巨大的冲击让莫北辰直接嚎啕出声!莫叔白铁塔般的身躯亦在轻微地颤动!莫瑾瑜眼圈瞬间通红!
莫元昭猛地抬头!泪痕未干的双目!如同最灼热的烙铁!穿越过相拥兄弟们肩颈的间隙!死死锁定了——静静立于回廊雕花檐柱旁的——莫锦瑟!
她一身素青,几乎与廊下青玉雕栏的阴影融为一体。空蒙的眼窝似遥望着喧闹的中心,又似凝固在一片无垠的虚无里。嘴角噙着微不可查的弧光,如同水面极浅的涟漪。唯有那紧贴在身侧袍袖边、指节因过度用力而微微泛白的素手,泄露了一丝……不易察觉的……紧绷?
“小五……”莫元昭的声音骤然低沉下去,那嘶吼后的哑被一种深重的、混杂着愧疚、心疼与了然的暖流淹没。

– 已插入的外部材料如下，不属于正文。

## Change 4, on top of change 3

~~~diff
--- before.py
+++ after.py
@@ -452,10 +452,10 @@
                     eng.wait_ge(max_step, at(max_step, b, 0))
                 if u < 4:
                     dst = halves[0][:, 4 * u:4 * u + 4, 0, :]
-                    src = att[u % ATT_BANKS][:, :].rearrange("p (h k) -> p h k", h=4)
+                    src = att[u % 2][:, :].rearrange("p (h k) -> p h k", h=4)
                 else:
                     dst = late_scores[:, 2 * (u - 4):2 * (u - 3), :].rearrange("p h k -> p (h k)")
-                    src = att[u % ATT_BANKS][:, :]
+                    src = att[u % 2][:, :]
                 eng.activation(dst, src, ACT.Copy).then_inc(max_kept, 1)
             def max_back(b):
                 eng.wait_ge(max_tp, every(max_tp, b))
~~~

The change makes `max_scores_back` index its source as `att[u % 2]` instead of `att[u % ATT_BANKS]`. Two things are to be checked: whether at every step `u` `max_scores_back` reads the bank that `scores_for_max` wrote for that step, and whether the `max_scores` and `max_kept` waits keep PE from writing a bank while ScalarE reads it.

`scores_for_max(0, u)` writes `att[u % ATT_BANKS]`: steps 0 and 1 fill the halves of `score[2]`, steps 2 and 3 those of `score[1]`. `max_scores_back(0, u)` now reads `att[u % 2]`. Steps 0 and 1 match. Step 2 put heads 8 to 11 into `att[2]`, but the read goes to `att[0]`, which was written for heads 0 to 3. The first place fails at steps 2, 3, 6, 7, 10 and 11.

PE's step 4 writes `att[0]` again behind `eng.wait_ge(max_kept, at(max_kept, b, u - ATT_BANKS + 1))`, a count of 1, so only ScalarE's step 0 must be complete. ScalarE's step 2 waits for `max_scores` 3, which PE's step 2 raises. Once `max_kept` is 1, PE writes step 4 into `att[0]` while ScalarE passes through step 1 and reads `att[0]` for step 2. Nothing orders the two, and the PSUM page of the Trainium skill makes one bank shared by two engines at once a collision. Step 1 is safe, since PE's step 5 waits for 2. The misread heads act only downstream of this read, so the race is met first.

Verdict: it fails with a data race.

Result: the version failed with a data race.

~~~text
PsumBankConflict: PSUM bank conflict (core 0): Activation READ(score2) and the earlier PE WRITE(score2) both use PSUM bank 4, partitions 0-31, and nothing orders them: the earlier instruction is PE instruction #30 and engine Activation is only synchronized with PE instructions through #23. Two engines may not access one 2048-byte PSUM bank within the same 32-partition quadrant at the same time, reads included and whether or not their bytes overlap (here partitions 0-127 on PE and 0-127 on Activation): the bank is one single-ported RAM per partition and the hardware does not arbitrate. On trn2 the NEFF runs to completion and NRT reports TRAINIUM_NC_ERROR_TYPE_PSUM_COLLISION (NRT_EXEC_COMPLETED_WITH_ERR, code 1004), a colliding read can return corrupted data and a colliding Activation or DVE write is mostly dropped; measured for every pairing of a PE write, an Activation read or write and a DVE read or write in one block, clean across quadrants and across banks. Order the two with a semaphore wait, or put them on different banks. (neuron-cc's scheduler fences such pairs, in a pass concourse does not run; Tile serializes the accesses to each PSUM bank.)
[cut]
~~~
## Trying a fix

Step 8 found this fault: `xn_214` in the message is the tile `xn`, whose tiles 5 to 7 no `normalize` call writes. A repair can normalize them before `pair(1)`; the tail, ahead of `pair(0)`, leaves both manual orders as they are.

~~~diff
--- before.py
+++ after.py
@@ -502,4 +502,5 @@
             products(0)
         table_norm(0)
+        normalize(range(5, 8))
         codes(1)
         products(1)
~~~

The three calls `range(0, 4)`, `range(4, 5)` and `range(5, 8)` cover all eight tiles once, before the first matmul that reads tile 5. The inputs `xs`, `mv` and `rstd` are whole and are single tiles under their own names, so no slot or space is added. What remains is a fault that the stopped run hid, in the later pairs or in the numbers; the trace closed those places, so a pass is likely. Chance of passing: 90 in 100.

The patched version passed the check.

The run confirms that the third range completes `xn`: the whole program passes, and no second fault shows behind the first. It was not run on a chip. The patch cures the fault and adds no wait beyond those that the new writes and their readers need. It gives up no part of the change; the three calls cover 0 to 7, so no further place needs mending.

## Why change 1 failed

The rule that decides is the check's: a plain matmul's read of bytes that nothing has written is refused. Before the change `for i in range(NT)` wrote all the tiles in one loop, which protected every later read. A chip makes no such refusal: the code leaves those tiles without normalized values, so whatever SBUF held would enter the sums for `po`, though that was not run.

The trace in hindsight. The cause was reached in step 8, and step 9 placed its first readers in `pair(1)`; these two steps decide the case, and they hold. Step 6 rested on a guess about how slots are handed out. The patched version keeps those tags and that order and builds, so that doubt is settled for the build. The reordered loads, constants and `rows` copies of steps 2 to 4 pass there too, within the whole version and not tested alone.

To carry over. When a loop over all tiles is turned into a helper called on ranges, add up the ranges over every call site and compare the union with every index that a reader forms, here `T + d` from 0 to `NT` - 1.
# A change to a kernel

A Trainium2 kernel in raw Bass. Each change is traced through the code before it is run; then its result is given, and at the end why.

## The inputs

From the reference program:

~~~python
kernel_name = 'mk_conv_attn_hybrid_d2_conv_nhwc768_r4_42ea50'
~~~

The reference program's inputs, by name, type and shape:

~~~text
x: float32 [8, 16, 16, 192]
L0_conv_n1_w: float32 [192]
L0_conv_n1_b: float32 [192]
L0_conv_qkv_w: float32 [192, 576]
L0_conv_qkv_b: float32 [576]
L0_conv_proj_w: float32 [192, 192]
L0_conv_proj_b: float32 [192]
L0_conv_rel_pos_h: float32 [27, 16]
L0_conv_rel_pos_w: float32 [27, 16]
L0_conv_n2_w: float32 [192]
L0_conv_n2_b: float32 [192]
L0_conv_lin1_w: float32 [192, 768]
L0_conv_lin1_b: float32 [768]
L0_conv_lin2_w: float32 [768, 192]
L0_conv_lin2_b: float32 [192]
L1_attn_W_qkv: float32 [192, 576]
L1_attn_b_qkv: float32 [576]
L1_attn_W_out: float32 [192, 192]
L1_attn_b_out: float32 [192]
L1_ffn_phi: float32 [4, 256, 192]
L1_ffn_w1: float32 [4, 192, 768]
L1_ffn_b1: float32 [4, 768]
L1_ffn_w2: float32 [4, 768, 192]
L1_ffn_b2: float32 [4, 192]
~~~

他轻轻推开怀中泣不成声的幼弟,分开紧贴的兄弟,大步穿过那片金灿灿的日光暖流,毫不犹豫地走向那片寂静的寒潭暗影!
“这些时日……”莫元昭在莫锦瑟面前站定,那身形如山如岳般沉凝,笼罩住妹妹瘦削的身影。他缓缓抬起依旧染着铁腥镣铐痕迹的手,带着前所未有的温柔,迟疑了一瞬,最终轻轻落在那单薄得如同随时会被风吹折的肩头上,用力地按了按。“……苦了你了……”声音几近耳语,裹挟着兄长风霜里最柔软的沙砾。